- **Extracted data**
::::::
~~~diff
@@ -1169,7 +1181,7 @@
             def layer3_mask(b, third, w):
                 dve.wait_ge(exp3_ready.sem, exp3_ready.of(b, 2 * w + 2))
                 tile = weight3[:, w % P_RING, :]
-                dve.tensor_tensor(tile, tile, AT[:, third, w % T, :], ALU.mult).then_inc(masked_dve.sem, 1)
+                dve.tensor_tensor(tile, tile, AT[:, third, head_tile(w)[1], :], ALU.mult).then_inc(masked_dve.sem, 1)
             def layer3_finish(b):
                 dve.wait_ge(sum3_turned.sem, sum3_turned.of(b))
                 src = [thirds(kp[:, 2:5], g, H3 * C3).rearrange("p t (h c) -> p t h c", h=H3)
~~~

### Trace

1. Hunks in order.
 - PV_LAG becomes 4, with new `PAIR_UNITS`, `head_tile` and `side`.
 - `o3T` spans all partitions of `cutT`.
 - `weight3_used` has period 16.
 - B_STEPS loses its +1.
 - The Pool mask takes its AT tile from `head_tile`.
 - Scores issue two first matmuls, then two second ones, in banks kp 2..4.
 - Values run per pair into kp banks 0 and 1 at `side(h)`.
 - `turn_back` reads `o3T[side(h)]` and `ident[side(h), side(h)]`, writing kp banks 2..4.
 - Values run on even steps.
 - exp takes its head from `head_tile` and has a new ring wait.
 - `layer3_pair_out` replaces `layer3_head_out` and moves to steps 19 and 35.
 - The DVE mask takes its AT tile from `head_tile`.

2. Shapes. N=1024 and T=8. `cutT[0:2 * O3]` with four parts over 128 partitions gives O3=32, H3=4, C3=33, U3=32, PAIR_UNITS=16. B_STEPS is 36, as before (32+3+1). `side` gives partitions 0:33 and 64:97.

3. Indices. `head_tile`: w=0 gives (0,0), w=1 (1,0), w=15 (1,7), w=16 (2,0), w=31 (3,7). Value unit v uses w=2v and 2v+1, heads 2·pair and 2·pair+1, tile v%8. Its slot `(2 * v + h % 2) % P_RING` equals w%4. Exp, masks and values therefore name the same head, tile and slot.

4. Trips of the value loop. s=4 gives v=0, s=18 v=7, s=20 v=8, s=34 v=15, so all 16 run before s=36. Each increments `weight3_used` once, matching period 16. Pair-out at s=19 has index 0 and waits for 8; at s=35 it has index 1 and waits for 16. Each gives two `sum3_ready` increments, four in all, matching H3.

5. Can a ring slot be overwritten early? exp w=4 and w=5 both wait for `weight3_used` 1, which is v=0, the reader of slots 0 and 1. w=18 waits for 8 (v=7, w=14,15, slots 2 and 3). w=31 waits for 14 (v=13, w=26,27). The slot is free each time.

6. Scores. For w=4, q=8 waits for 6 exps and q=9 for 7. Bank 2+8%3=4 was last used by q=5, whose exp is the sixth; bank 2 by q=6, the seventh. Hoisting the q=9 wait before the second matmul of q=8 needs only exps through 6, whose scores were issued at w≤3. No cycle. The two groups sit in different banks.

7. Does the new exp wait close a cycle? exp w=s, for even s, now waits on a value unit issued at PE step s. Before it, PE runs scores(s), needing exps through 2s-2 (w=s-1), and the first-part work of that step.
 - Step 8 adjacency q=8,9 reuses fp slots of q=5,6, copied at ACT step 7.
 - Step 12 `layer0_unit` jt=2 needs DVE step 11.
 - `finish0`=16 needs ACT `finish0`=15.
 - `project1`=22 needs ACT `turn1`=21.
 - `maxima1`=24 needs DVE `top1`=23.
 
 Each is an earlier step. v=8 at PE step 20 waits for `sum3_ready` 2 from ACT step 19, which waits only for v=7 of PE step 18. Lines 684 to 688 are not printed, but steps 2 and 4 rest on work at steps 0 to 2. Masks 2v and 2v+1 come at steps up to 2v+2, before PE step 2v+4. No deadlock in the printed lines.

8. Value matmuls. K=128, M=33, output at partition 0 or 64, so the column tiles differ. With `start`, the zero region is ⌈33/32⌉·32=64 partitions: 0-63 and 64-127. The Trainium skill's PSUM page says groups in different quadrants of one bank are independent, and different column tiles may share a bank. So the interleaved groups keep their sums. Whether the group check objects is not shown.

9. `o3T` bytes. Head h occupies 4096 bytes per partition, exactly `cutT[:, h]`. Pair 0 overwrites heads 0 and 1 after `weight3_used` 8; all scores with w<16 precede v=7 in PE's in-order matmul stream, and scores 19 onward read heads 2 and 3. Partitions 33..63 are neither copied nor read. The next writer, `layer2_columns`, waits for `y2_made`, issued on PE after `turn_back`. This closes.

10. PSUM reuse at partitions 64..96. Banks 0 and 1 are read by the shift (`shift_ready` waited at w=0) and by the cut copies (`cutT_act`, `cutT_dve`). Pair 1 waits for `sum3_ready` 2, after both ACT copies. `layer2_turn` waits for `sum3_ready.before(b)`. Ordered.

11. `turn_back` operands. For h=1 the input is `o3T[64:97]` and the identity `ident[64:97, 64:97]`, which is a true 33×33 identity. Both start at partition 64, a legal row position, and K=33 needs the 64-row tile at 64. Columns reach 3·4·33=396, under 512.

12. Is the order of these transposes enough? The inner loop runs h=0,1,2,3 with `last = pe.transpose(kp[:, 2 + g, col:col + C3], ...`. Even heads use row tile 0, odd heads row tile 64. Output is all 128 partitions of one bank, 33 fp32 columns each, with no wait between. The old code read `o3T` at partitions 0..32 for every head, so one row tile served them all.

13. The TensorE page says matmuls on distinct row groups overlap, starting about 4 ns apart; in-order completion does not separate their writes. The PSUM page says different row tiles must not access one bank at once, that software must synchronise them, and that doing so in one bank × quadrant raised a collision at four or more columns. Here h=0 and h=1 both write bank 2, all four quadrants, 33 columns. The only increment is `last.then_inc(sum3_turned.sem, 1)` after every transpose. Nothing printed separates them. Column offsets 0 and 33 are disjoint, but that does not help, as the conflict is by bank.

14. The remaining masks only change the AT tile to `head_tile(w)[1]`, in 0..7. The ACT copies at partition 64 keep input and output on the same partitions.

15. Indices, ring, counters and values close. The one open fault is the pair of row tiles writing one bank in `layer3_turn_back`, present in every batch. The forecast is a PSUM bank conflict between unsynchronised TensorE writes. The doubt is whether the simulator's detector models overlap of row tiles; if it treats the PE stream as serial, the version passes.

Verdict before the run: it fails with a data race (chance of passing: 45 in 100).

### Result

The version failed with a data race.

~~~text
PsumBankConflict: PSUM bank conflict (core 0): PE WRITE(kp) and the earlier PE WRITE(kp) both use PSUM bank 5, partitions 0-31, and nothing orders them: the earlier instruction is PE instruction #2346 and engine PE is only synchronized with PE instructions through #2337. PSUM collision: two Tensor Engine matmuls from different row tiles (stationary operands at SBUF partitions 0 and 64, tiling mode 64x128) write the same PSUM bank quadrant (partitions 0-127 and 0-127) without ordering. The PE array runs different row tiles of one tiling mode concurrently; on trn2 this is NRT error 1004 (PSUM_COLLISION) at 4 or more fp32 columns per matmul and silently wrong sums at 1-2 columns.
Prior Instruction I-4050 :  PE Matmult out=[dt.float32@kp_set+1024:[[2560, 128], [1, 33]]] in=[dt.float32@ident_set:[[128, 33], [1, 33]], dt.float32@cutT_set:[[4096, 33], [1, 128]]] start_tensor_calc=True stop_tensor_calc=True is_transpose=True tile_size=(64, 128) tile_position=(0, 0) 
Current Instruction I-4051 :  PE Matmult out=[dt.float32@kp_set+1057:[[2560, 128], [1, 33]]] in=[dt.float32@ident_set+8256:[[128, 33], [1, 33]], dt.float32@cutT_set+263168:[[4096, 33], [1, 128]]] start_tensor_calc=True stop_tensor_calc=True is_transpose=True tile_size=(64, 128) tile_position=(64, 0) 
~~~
::::::
Copy the stretch of the records above that runs from the line with "- B_STEPS loses its +1." through the line with "kp banks 2..4.". Both end lines belong in the copy, and nothing else does.

- **Solution to this task**
 - B_STEPS loses its +1.
 - The Pool mask takes its AT tile from `head_tile`.
 - Scores issue two first matmuls, then two second ones, in banks kp 2..4.
 - Values run per pair into kp banks 0 and 1 at `side(h)`.
 - `turn_back` reads `o3T[side(h)]` and `ident[side(h), side(h)]`, writing kp banks 2..4.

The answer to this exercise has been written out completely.